A score plot usually displays two score vectors, such as $(z_1,z_2)$ , as a two-dimensional scatter plot. It is used to explore low-dimensional patterns in the data, such as clusters, outliers, or separation between groups.

PC Scree values

Let $\hat\lambda_1 \ge \hat\lambda_2 \ge \cdots \ge \hat\lambda_p \ge 0$

be the eigenvalues of the sample covariance matrix $\hat\Sigma$ . We call $\hat\lambda_\ell$ the $\ell$ -th sample scree value. It represents the sample variance explained by the $\ell$ -th principal component direction.

In terms of the score vector $z_\ell = X\hat v_\ell$ ,

$\hat\lambda_\ell = \operatorname{Var}(X\hat v_\ell) = \hat v_\ell^\top \hat\Sigma \hat v_\ell = \frac{1}{n-1}\|z_\ell\|_2^2.$

A scree plot displays the sequence of eigenvalues

$\hat\lambda_1,\hat\lambda_2,\ldots,\hat\lambda_p,$

or the proportion of variance explained by each principal component,

$\widehat{\mathrm{PVE}}_\ell = \frac{\hat\lambda_\ell}{\sum_{j=1}^p \hat\lambda_j}.$

It summarizes how much variation is explained by each principal component. Since the eigenvalues are ordered decreasingly, the scree plot is often used to decide how many principal components should be retained.

Relationship between score plots and scree plots

The scree plot and the score plot show PCA results in different ways.

The score plot shows the observations after projection onto selected principal component directions. For the $\ell$ -th principal component direction $\hat v_\ell$ , the scree value is

$\hat\lambda_\ell = \hat v_\ell^\top \hat\Sigma \hat v_\ell = \frac{1}{n-1}\|X\hat v_\ell\|_2^2.$

This is the sample variance of the projected scores $X\hat v_\ell$ .

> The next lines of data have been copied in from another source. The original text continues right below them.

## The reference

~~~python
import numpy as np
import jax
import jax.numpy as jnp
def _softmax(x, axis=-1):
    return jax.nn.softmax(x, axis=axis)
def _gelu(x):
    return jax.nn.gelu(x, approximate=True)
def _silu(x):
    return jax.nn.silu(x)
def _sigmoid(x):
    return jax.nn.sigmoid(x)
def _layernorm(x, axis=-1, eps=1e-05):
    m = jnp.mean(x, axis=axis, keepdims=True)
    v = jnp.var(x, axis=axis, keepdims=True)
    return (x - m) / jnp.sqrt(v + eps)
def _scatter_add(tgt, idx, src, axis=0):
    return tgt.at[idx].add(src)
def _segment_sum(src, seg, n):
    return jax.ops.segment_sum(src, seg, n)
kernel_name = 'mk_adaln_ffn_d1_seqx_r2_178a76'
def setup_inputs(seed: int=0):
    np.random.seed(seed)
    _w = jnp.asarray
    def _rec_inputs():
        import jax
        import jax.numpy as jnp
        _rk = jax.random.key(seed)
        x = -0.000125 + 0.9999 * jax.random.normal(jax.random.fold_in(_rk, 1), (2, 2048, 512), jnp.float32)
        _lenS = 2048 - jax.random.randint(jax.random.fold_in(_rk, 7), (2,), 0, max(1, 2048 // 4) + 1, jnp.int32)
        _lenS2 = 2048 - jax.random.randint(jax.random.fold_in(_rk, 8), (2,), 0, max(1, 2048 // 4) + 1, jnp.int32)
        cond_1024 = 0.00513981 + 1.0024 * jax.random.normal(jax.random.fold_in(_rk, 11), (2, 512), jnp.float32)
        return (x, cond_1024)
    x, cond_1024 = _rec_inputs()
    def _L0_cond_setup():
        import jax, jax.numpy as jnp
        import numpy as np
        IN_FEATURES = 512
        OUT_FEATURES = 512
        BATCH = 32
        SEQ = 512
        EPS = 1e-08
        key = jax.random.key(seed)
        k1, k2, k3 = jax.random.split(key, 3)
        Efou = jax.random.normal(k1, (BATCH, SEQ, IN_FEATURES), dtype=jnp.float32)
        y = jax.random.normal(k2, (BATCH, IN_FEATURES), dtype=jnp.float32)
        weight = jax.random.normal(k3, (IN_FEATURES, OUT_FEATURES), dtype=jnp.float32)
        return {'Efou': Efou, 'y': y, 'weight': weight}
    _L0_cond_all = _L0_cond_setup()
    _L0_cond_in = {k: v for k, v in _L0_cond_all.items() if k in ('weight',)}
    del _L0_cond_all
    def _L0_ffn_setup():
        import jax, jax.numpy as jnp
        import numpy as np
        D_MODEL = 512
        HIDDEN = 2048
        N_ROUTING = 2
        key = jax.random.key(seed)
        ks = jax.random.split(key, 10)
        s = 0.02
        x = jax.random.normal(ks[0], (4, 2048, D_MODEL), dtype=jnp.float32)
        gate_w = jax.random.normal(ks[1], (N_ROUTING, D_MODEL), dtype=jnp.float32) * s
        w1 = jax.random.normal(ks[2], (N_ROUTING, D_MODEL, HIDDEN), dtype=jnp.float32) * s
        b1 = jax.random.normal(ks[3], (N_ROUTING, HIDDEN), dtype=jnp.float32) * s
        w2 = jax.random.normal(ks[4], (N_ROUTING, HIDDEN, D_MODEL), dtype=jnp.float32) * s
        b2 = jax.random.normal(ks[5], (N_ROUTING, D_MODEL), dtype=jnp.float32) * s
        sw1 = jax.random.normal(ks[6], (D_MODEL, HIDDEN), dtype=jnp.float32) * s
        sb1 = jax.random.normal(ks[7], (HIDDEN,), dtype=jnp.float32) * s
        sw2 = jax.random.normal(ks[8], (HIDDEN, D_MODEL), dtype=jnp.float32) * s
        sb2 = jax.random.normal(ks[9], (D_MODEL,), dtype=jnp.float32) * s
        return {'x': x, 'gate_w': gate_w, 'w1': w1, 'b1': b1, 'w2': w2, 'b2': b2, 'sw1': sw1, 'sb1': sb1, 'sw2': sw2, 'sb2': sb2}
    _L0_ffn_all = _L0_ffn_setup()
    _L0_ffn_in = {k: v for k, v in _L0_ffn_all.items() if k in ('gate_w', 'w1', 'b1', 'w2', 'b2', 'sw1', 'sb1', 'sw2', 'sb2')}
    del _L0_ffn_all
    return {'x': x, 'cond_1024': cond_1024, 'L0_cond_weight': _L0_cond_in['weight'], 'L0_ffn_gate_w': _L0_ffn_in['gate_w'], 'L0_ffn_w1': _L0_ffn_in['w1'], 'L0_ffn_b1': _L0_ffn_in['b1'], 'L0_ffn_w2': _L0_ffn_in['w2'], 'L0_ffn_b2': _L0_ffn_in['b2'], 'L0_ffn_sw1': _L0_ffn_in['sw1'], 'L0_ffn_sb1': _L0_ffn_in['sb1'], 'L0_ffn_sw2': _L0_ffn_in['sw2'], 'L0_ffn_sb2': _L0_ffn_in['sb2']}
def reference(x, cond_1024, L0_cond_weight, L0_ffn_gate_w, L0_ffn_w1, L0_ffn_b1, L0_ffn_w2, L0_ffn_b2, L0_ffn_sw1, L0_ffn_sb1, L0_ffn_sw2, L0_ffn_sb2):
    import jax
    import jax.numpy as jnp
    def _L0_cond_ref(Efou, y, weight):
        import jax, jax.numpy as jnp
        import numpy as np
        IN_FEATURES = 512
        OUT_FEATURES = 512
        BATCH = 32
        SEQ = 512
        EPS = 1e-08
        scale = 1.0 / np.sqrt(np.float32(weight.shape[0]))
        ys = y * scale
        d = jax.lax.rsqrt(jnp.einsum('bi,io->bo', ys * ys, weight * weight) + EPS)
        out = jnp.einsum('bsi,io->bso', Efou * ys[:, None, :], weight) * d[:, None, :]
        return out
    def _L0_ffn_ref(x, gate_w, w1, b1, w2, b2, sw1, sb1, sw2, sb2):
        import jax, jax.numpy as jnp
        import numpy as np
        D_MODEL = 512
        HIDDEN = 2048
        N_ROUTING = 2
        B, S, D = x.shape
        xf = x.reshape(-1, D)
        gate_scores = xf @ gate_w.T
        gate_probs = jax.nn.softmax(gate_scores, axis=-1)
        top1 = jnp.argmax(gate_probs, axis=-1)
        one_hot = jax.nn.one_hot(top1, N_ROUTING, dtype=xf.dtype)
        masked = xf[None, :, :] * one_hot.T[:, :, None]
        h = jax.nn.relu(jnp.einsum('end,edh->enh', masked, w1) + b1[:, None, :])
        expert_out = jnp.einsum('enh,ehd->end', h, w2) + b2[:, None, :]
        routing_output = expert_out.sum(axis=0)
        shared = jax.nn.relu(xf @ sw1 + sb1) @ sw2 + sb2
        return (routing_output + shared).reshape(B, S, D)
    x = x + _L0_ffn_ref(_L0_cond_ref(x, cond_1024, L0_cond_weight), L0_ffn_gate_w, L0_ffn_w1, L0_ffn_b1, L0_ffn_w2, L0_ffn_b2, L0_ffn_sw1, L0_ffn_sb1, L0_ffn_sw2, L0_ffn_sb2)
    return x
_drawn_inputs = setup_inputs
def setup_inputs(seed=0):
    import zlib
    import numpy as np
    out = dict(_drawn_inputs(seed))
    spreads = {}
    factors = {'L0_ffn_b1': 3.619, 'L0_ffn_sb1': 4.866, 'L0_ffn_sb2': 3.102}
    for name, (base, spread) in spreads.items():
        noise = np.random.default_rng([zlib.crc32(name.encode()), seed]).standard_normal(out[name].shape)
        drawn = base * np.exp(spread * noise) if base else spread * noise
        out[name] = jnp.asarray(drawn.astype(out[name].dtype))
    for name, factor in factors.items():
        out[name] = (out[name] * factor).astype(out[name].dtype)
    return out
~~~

The score plot shows the observations in the principal component coordinate system. If

$\hat V_k = [\hat v_1,\ldots,\hat v_k],$

then the score matrix is $Z_k = X\hat V_k.$

The rows of $Z_k$ are the low-dimensional coordinates of the observations.

Therefore, the scree plot helps decide which components are important, while the score plot visualizes the data using those components. For instance, when the first two scree values are large, the two-dimensional score plot

$(X\hat v_1,\; X\hat v_2)$

can give an informative view of the main structure in the data.

References

Jolliffe, I. T. and Cadima, J. (2016). Principal component analysis: a review and recent developments. Philosophical Transactions of the Royal Society A: Mathematical, Physical and Engineering Sciences, 374(2065), 20150202.